Chart PerformanceEdit

"The Makings of Me" peaked at #8 on the Billboard 200 and #1 on Billboard's Top R&B/Hip-Hop Albums chart, with moderately successful first-week sales of 92,935 copies (which was about half as much as her previous album, "After the Storm").

It also became Monica's first album to top the R&B Albums chart and has sold over 328,000 copies domestically, making it her first album not to be certified by the RIAA.

Critical ReceptionEdit

"The Makings of Me" received generally positive reviews from most professional music critics.

Andy Kellman of Allmusic gave the album four stars out of five, calling it a "concise and mostly sweet (if occasionally unremarkable) set of songs" and praised Missy Elliott's input on the album.

Ryan Dombal of Entertainment Weekly declared it "a solid addition" to Monica's discography and although he saw her faltering on ballads such as "My Everything", he added: "the singer hints at mature contentment on her fourth CD — while retaining some angry edge, [...] scoring tough-talking venom."

USA Today writer Steve Jones, on the other hand, wrote: "Sweet ballads like 'My Everything' and the Curtis Mayfield-laced 'A Dozen Roses (You Remind Me)' find her nicely contented having found the one.
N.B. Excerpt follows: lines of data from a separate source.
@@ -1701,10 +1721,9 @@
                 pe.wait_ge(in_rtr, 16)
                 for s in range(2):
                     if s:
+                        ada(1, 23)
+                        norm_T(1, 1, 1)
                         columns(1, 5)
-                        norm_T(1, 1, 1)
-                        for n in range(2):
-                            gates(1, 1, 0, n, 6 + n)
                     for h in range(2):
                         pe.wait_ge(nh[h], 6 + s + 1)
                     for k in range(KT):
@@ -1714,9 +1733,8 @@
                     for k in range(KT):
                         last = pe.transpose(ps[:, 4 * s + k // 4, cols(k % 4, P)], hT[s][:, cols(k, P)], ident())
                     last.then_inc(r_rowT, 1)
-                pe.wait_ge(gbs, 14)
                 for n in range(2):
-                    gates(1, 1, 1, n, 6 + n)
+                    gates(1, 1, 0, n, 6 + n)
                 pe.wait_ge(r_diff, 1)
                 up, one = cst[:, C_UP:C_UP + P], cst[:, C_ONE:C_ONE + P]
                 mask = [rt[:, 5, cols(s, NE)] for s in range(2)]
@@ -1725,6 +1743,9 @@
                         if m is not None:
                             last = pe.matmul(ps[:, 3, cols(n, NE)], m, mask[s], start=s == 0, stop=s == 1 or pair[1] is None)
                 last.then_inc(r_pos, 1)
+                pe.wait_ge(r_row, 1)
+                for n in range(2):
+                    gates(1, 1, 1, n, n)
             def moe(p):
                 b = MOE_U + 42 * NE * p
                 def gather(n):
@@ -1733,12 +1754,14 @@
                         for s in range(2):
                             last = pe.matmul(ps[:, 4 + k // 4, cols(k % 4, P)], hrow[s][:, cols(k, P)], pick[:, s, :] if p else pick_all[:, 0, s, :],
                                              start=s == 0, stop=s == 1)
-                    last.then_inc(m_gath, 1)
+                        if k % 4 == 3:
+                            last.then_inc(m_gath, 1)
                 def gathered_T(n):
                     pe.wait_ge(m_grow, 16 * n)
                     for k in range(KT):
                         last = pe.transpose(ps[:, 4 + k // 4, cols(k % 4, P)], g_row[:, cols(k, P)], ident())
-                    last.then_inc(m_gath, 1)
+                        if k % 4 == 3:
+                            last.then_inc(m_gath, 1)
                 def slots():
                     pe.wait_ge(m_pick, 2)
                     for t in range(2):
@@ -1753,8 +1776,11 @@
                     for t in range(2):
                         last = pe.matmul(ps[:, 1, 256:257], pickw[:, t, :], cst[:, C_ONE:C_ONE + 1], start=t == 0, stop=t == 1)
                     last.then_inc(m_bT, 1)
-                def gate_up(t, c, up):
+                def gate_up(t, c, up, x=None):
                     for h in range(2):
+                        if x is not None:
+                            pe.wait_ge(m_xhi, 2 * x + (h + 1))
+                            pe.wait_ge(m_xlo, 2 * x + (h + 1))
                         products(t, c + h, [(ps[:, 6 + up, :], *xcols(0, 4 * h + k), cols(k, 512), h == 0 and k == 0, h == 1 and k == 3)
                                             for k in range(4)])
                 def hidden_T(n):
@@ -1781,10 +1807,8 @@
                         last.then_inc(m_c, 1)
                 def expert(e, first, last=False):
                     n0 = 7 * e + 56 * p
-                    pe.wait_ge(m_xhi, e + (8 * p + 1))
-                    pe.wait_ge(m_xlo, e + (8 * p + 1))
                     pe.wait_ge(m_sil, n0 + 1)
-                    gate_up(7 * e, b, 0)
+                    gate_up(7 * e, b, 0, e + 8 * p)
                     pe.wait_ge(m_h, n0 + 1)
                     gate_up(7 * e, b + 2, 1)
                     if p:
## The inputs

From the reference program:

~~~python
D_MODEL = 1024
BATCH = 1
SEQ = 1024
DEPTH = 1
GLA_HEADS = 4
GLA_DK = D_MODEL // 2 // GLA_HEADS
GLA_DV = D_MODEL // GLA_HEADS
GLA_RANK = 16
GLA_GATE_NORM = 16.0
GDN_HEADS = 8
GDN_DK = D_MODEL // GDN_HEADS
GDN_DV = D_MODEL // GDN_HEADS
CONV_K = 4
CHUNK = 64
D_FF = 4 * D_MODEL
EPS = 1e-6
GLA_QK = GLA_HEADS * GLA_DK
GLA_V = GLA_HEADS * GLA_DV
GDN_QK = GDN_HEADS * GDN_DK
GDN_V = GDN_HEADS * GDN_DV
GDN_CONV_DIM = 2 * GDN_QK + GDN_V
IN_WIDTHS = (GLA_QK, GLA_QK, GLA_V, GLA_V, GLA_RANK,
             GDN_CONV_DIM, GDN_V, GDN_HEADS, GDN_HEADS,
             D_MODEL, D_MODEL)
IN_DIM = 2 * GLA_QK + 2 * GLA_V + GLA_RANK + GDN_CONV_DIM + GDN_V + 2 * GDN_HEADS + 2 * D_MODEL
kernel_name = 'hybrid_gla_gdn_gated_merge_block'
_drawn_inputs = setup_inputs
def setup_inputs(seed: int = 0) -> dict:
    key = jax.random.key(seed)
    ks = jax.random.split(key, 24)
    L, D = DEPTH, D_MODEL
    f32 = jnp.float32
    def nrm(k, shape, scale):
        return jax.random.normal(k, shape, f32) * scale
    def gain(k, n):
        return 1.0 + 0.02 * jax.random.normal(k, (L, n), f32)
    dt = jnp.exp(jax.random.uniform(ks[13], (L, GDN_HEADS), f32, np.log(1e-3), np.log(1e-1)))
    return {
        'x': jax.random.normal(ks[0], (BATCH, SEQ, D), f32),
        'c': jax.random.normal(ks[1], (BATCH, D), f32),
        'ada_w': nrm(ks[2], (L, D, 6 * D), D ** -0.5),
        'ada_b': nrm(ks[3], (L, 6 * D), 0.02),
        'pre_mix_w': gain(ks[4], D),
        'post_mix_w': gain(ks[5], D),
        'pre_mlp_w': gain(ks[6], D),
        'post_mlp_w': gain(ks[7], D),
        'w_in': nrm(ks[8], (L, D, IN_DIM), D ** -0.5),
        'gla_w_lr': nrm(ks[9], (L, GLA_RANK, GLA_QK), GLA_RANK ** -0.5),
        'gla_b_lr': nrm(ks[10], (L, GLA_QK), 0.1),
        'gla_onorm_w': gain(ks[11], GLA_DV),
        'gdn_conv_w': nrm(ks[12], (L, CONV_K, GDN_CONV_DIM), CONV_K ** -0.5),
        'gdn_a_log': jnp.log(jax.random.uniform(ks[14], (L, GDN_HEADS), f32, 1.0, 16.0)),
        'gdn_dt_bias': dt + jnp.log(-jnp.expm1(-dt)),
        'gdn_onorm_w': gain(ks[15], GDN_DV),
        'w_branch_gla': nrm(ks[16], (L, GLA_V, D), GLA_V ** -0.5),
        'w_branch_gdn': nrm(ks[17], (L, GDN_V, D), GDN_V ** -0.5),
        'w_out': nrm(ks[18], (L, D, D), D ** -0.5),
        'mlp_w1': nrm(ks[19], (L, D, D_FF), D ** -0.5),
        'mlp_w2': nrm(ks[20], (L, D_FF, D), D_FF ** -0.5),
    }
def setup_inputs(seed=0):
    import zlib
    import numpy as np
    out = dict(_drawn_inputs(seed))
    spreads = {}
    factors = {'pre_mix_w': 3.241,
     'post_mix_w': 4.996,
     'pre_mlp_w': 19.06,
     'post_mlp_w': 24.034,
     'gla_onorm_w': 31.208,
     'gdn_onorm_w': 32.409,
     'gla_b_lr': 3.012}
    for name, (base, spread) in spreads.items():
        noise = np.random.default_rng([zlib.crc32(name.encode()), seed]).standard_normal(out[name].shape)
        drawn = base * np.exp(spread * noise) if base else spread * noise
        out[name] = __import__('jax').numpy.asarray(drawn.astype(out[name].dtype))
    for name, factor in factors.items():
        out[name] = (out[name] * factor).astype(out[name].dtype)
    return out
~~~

But do her wrong or play her soft and she'll unleash a torrent of scorn [...] In the mid-90s, she was the sassy 14-year-old Miss Thang. Now she's full grown and not to be fooled with. Still, she can get the dancefloor popping."

People magazine gave the album three stars out of four, and found that "her fourth disc, demonstrates why the singer has been able to outlast many an R&B ingenue."

In a mixed review, Clover Hope of Billboard magazine wrote that "while The Makings of Me has its needless trendchasing moments, her rich voice and prime subject are the main draw".[27] He criticized the album for its "avoidable" lead single "Everytime tha Beat Drop", writing that "Monica is good enough without the fluff."

In his review for About.com, Mark Edward Nero noted that it was "a very personal album that listening to it is almost like reading a diary."

While he applauded the songwriting and song production as "excellent," he cited a "lack of emotion" in Monica's voice: "She cuts loose, but for the most part, Monica seems more concerned with pitch-perfect singing than singing with genuine emotion. In addition, he also criticised the shortness of the album.

USA Today gave the album three stars out of four and called Monica "full grown and not to be fooled with" while Ebony hailed the album as "full of variety, depth, and maturity."